Для Пересветова характерен гуманистический взгляд на религию. Не отвергая веры как таковой, он в то же время выступал против церковного провиденциализма. «Бог любит правду лутчи всего», — заявлял книжник. Истинная вера — это «правда», и Бог помогает только тем, кто стремится ввести ее в жизнь. Идя по пути признания первенства «правды» над верой, Пересветов доходил до крайних границ отрицания веры. Он со всей решительностью утверждал, что византийцы, которые «еуангелие чли, а иныя слушали, а воли Божия не творили», оказались менее угодны Господу, нежели магометане-турки, не имевшие истинной веры, но творившие «правду». Духом свободомыслия и реформаторства проникнуто заявление Пересветова о русском царстве: «Чтобы к той истинной вере христианской да правда турецкая, ино бы с ними ангелы беседовали».

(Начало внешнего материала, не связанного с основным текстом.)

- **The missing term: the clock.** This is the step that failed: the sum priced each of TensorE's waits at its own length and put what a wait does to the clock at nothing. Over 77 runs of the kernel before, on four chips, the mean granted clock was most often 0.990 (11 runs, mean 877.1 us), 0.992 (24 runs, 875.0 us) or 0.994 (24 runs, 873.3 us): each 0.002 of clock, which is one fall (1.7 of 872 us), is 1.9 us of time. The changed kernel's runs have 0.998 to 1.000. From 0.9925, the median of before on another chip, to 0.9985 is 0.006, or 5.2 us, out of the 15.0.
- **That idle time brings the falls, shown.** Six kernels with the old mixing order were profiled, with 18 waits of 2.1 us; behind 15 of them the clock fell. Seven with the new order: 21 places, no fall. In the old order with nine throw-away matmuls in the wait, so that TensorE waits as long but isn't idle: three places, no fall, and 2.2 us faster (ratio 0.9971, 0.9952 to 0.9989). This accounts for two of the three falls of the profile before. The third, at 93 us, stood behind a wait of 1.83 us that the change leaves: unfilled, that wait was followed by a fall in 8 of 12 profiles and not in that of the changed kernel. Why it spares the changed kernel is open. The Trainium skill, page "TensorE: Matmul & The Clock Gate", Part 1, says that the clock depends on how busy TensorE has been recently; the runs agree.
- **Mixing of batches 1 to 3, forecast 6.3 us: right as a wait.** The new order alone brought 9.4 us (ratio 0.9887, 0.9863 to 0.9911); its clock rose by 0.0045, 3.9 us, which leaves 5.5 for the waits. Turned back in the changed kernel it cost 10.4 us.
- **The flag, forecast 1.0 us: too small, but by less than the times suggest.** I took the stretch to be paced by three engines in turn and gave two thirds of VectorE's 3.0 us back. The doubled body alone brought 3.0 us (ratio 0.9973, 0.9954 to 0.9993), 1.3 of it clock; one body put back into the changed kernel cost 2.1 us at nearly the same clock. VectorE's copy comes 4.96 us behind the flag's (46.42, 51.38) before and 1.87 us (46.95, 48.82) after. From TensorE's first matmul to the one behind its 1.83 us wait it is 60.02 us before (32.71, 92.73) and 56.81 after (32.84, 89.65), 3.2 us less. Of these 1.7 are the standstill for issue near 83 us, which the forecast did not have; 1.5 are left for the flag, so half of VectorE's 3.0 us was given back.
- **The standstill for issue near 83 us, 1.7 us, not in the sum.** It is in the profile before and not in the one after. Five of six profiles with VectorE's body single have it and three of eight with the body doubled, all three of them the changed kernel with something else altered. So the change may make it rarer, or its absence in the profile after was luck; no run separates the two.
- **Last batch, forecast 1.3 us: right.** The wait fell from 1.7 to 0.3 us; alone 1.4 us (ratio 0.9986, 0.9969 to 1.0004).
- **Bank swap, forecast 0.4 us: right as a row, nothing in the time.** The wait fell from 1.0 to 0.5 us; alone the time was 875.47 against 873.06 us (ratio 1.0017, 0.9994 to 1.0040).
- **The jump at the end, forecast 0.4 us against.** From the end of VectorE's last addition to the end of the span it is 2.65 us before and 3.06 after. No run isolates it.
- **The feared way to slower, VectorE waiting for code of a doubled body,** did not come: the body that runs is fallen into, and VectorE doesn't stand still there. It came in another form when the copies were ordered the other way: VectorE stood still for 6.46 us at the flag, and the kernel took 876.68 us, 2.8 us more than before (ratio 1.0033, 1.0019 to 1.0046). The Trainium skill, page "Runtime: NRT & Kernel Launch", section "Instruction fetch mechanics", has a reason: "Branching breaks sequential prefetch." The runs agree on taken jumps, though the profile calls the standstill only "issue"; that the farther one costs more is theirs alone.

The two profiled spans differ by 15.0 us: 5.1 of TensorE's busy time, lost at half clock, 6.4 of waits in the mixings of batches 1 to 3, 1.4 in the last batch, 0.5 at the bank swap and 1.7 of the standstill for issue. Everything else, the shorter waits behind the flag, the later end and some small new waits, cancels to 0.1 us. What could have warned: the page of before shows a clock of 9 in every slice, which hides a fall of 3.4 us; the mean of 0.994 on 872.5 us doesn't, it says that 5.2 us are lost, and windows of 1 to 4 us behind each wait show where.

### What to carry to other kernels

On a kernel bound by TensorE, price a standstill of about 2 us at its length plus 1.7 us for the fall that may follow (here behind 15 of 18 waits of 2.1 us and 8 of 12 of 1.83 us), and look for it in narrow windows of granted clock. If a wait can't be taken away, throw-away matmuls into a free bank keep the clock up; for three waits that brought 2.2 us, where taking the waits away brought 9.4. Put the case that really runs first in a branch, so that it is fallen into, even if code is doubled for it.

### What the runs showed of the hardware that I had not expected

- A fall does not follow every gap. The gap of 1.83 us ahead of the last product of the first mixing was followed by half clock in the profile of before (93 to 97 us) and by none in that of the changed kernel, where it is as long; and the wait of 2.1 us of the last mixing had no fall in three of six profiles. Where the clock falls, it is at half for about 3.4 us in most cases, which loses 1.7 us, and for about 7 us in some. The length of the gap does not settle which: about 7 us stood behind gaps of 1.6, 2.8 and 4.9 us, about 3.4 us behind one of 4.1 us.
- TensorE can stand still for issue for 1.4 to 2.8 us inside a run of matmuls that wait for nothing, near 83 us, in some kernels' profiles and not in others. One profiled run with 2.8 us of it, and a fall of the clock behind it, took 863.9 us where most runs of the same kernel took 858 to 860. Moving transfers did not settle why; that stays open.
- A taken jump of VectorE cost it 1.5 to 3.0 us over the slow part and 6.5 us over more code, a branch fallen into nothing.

Ум превыше всякой «породы» — эта гуманистическая мысль пронизывает челобитные публициста-воинника. Она находится в самой непосредственной связи с общевозрожденческими тенденциями эпохи московской централизации.
6. Московское Возрождение по своей сути должно было привести к европеизации России, реформам Петра Великого. Обращение к Западу началось еще во времена Ивана Грозного. Так, из-за «срамоты для иностранцев» ратовал за изучение наук и философии Ф.И. Карпов. Издание книг, «яко же в греках, и в Венецыи, и во Фригии», пытался наладить Иван Федоров. О просвещении и мирских знаниях мечтали новгородско-московские еретики-антитринитарии.
В числе первых «российских западников» [Н.А.Добролюбов] был князь A.M. Курбский (1528–1583), ярый «супротивник» Ивана Грозного, бежавший от немилостей царя в Польшу. В эмиграции он деятельно занимался самообразованием и творчеством, создав такой шедевр обличительной публицистики, как «История о великом князе Московском» и множество разных посланий и переводов патриотической классики. Он переводил не только восточно-христианских отцов церкви — Иоанна Златоуста, Иоанна Дамаскина, но также латинских «учителей» — Тертуллиана, Иеронима, Амвросия Медиоланского. Свои переводы князь снабжал предисловиями и «сказами» — краткими комментариями, достаточно полно раскрывающими его религиозные и философские убеждения.